Exercise objective: The required lines are those that contain "expected"; pull them out of the data and copy them.

Extracted data:
* * * * *

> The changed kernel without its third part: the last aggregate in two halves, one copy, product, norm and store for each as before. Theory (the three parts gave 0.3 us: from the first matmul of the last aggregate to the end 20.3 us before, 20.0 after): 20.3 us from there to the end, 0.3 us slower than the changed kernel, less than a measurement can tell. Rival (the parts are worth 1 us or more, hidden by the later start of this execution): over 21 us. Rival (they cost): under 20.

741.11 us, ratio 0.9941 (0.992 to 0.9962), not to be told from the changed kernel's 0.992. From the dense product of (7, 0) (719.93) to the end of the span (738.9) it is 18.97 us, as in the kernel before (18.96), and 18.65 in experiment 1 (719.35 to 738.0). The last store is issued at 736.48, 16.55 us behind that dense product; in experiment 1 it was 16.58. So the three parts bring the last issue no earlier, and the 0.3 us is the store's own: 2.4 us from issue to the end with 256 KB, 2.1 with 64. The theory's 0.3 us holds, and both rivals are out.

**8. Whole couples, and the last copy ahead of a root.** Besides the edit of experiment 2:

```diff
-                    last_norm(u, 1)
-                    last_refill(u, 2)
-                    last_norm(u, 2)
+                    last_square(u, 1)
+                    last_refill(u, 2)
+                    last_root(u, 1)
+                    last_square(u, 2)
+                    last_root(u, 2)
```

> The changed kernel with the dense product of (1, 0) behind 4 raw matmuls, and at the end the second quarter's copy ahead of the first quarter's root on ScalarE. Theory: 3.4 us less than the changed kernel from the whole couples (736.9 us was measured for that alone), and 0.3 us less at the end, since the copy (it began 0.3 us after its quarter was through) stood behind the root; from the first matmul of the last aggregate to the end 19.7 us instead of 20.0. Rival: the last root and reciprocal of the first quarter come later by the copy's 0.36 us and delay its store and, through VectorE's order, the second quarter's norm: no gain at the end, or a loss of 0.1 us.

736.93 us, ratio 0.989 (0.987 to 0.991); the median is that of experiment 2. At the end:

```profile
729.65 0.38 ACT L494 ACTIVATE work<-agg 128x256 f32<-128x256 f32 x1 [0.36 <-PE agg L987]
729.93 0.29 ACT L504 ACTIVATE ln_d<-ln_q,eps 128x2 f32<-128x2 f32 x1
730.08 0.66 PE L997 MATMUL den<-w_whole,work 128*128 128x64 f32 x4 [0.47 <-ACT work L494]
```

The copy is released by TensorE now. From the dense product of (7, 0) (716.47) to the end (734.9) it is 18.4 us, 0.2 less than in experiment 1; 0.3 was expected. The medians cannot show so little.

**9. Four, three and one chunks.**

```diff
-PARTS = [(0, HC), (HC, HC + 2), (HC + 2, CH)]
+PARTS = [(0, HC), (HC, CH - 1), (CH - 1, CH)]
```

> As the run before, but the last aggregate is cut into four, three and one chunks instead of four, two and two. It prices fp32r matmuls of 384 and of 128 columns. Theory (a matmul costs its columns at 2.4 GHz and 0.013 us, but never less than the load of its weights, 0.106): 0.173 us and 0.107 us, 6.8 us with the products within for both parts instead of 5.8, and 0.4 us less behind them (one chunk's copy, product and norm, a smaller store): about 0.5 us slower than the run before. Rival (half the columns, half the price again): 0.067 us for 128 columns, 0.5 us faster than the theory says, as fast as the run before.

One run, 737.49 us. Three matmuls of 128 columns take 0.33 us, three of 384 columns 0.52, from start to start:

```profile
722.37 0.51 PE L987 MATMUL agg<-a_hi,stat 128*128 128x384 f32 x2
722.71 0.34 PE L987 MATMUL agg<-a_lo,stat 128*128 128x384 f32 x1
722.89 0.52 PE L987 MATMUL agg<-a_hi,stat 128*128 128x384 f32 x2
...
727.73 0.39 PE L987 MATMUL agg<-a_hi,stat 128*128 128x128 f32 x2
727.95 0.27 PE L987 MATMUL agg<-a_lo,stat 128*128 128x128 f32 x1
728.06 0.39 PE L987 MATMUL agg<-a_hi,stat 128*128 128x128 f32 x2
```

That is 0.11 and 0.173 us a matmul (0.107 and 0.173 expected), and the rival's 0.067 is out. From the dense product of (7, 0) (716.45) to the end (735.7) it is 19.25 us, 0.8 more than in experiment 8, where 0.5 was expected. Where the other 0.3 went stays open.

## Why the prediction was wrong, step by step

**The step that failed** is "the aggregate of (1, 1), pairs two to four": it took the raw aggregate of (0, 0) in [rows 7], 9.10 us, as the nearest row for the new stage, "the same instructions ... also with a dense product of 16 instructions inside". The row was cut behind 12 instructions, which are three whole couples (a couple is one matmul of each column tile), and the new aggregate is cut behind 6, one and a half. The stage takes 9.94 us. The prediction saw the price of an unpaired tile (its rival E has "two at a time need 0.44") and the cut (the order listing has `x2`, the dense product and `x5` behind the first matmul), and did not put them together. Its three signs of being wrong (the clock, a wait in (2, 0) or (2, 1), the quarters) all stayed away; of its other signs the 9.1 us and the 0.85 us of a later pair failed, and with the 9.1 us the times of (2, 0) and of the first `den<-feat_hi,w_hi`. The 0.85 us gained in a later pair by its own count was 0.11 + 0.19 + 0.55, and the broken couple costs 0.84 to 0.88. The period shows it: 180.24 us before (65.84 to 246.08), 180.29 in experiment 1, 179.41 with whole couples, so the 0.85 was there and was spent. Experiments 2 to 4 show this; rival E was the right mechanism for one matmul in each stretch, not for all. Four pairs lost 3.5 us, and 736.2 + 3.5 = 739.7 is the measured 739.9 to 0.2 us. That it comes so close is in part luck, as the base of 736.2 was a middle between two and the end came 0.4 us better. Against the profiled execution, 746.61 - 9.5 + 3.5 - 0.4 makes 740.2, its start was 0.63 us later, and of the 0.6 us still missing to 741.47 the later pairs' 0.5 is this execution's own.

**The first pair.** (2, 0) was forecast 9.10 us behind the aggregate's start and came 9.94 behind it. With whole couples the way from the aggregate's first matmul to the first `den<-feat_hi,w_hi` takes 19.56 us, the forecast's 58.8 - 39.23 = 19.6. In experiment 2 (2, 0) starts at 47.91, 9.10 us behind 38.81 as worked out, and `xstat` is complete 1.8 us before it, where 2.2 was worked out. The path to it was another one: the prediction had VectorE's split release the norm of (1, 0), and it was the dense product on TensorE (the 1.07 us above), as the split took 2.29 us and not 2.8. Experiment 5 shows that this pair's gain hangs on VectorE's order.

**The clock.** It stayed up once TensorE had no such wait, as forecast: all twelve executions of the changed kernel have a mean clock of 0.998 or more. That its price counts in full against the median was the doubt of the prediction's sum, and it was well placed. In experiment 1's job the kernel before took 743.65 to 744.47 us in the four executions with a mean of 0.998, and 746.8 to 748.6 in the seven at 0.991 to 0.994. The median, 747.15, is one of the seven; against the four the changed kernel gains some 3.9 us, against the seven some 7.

* * * * *

Response to this task:
The copy is released by TensorE now. From the dense product of (7, 0) (716.47) to the end (734.9) it is 18.4 us, 0.2 less than in experiment 1; 0.3 was expected. The medians cannot show so little.
That is 0.11 and 0.173 us a matmul (0.107 and 0.173 expected), and the rival's 0.067 is out. From the dense product of (7, 0) (716.45) to the end (735.7) it is 19.25 us, 0.8 more than in experiment 8, where 0.5 was expected. Where the other 0.3 went stays open.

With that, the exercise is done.